Part (A)----------------------------Solving Laurent's Theorem with CRE

[mathfied]

Hi just a bit of help needed here as I don;t know where to start:

Part (A)
----------------------------
Suppose $f(z) = u(x,y) + iv(x,y)\;and\;g(z) = v(x,y) + iu(x,y)$ are analytic in some domain D. Show that both u and v are constant functions..?

I guess we have to use the CRE here but not really sure how to approach this..?

Part (B)
----------------------------
Let f be a holomorphic function on the punctured disk $D'(0,R) = \left\{ {z \in C:0 < |z| < R} \right\}$ where R>0 is fixed. What is the formulae for c_n in the Laurent expansion:
$f(z) = \sum\limits_{n = - \infty }^\infty {c_n z_n }$.

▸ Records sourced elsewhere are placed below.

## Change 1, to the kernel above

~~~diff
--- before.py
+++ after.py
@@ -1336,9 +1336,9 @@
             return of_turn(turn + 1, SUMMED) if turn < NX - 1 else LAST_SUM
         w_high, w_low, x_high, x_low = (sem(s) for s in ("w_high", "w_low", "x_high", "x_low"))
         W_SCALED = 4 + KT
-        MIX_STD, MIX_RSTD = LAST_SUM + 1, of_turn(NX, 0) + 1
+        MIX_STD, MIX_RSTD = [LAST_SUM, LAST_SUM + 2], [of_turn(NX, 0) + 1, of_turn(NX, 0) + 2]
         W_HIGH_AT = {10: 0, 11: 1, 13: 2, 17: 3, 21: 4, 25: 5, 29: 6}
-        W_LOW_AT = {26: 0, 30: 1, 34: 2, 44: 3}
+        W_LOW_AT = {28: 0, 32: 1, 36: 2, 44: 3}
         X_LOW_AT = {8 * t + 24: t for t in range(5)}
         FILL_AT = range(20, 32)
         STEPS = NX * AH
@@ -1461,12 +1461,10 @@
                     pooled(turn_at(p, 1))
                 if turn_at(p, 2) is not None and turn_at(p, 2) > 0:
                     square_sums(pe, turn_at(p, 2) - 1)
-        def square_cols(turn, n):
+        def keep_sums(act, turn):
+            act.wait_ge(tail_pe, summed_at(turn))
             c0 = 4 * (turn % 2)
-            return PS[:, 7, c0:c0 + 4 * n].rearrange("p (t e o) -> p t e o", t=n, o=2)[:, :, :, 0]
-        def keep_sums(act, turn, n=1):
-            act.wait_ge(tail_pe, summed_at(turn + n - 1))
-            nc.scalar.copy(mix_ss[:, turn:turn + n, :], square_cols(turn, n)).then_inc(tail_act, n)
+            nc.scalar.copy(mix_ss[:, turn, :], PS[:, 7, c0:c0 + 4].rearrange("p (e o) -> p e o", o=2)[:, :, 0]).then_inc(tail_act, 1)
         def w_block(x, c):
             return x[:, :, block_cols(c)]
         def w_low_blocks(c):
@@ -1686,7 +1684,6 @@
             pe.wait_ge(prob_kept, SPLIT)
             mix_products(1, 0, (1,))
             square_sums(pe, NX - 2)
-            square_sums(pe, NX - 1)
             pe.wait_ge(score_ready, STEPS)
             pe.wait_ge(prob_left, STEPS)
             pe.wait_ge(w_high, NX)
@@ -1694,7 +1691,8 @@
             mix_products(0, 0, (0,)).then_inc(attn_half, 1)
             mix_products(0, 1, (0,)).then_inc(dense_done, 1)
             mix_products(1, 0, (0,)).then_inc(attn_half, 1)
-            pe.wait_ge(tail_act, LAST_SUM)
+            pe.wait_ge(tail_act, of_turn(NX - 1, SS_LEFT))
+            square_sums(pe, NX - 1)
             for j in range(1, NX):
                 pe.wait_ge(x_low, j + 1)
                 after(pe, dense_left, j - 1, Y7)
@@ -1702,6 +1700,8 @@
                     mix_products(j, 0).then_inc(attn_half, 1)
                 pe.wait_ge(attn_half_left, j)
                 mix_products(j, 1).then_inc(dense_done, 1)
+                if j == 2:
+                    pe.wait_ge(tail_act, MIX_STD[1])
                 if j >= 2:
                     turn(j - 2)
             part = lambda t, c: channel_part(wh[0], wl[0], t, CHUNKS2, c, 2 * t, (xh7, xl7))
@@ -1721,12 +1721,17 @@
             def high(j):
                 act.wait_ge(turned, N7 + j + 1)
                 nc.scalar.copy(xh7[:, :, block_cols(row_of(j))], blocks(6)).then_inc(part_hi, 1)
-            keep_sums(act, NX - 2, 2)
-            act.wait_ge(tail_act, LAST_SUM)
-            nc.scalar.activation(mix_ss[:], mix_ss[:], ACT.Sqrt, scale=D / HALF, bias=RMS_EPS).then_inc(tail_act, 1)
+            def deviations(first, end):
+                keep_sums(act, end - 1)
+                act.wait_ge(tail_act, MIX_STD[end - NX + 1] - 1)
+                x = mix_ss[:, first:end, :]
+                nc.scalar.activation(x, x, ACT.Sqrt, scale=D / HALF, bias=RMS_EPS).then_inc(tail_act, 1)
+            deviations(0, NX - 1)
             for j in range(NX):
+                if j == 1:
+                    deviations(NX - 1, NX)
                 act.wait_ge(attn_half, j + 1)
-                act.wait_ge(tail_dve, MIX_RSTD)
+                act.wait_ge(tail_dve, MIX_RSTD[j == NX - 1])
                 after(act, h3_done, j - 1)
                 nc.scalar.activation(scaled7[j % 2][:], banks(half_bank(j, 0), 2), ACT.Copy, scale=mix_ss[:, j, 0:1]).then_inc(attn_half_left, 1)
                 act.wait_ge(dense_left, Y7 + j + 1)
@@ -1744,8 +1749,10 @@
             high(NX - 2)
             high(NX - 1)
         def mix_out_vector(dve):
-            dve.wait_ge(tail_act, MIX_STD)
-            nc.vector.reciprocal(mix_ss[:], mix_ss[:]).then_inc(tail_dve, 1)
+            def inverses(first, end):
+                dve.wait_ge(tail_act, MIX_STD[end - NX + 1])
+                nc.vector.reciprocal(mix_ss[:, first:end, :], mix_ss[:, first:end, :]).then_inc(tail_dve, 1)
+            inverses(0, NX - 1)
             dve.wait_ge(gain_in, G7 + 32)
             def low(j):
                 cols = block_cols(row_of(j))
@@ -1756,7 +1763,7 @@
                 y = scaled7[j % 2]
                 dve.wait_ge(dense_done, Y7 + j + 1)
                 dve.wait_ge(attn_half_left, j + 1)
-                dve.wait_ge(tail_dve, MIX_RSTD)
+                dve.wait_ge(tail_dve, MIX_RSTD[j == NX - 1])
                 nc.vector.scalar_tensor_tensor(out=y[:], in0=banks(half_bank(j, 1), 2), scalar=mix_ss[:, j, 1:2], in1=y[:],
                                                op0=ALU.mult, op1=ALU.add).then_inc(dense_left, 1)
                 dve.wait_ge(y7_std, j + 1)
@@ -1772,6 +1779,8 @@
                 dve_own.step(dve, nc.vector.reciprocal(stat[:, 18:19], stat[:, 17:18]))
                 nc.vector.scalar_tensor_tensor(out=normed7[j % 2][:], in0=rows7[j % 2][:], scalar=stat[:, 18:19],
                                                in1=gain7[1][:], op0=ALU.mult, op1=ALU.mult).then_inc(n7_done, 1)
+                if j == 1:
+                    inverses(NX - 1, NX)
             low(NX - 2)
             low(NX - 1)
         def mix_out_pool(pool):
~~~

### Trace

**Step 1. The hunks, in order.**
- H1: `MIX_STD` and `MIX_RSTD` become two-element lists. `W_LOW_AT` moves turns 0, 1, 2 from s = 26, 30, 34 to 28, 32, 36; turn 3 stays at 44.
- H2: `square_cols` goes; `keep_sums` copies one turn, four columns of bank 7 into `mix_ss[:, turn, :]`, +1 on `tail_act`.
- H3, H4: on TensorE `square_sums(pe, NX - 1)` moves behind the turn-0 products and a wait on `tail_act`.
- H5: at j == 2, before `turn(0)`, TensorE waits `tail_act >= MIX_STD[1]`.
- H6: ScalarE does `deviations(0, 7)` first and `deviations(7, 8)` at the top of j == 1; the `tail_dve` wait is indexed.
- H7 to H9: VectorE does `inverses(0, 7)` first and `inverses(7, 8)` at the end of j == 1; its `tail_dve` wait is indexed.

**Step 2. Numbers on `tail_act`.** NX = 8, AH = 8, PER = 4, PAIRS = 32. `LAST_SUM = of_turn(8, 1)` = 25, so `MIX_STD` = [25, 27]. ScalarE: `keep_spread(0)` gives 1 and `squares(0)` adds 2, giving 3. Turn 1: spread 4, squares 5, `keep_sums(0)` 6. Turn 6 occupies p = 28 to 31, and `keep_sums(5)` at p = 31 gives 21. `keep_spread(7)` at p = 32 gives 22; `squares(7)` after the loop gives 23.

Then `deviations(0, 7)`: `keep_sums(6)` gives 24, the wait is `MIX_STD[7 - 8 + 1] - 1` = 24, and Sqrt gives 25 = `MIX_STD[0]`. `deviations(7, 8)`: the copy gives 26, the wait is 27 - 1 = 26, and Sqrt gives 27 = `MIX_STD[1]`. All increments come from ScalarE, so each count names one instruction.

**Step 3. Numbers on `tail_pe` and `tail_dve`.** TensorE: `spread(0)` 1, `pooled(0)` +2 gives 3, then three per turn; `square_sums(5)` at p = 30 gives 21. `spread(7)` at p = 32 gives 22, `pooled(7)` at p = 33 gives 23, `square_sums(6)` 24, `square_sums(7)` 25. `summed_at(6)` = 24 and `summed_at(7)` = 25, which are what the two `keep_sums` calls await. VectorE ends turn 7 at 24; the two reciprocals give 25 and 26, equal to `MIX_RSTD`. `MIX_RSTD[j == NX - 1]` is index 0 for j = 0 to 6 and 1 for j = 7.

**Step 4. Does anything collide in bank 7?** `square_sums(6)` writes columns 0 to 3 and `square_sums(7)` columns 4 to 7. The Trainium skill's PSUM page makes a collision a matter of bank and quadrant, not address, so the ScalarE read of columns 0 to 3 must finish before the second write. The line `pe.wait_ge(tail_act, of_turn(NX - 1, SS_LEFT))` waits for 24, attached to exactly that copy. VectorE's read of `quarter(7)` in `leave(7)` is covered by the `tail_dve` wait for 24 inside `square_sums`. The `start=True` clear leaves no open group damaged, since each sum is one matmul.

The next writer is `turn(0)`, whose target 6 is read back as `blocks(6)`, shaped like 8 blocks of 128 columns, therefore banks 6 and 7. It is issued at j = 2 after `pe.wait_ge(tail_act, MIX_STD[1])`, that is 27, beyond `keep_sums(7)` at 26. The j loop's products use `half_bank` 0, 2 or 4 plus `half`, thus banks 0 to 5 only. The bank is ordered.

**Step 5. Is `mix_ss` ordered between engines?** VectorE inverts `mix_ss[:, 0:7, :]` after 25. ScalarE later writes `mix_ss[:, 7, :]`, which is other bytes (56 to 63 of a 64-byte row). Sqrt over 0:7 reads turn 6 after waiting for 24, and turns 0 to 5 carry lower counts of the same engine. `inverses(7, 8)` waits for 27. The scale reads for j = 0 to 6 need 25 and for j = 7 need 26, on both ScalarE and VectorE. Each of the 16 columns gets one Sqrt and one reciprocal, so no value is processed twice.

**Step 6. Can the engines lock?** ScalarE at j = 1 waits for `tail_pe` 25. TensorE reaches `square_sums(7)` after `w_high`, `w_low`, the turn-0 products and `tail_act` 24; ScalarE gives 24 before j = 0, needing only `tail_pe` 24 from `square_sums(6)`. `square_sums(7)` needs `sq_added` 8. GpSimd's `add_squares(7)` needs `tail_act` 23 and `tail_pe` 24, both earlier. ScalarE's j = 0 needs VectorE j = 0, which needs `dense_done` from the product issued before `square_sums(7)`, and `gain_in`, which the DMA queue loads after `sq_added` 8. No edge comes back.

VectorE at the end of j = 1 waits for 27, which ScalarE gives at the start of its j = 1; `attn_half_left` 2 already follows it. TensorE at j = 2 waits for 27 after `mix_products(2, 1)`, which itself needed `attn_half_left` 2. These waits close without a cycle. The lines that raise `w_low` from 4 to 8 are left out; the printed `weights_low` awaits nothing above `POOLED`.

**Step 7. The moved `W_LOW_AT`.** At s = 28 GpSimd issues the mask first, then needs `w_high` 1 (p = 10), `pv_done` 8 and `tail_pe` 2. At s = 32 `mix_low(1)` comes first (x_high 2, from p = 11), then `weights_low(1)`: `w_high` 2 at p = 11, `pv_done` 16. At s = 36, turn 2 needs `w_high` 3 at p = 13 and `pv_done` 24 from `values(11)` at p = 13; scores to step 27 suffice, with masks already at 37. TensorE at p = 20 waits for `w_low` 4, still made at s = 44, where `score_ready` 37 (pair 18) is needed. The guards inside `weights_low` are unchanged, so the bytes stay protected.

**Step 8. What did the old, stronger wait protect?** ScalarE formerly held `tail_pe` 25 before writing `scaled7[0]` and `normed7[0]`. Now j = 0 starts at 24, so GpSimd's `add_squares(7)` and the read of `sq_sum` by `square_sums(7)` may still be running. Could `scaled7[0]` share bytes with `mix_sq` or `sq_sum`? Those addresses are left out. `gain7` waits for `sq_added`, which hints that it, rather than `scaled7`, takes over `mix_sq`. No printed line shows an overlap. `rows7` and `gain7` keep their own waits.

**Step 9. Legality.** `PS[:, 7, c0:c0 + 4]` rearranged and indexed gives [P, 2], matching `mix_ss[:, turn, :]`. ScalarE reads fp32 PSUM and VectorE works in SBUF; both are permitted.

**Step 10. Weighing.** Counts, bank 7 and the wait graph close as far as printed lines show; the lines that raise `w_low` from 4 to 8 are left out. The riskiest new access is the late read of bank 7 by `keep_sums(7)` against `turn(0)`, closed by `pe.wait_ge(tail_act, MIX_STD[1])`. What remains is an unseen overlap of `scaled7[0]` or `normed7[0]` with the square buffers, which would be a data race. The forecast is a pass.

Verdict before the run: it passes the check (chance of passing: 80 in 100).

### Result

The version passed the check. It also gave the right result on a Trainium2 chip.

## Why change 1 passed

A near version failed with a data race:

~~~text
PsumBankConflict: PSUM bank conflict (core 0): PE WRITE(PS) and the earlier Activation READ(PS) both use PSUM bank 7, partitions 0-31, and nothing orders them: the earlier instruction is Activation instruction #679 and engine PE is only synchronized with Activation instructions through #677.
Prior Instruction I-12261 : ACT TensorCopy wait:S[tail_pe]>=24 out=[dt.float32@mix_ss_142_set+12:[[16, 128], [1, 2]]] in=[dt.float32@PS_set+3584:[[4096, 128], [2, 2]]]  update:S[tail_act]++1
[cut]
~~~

Using these formulae, prove that if f is bounded on D'(0,R), it has a removable singularity at 0.

- Well I know that:
$c_n = \frac{1} {{2\pi i}}\int\limits_{\gamma _r }^{} {\frac{{f(s)}} {{(s - z_0 )^{n + 1} }}} ds = \frac{{f^{(n)} (z_0 )}} {{n!}}$.
Any suggestions from here?


PART (C)
-------------------
Find the maximal radius R>0 for which the function $f(z) = (\sin z)^{ - 1}$ is holomorphic in D'(0,R) and find the principal part of its Laurent expansion about z_0=0

??

Any help would be greatly appreciated.

Thanks a lot

 

[Dick]

I'll start you out with the first one. CRE's for the f(z) tell you u_x=v_y and u_y=-v_x. CRE's for g(z) tell you v_x=u_y and v_y=-u_x. What happens when you put both of these together?

 

[Dick]

For the second one, you might want to focus your efforts on proving that c_n=0 for n<0.

 

[mathfied]

hmm so for part (1)
u_x = v_y = -u_x AND
u_y = -v_x = v_x

so u and v are constant because u_x = -u_x and -v_x = v_x

is that correct?

 

[Dick]

Yes. u_x=-u_x means u_x=0. The same for all of the other stuff. All of the partial derivatives are zero. Hence?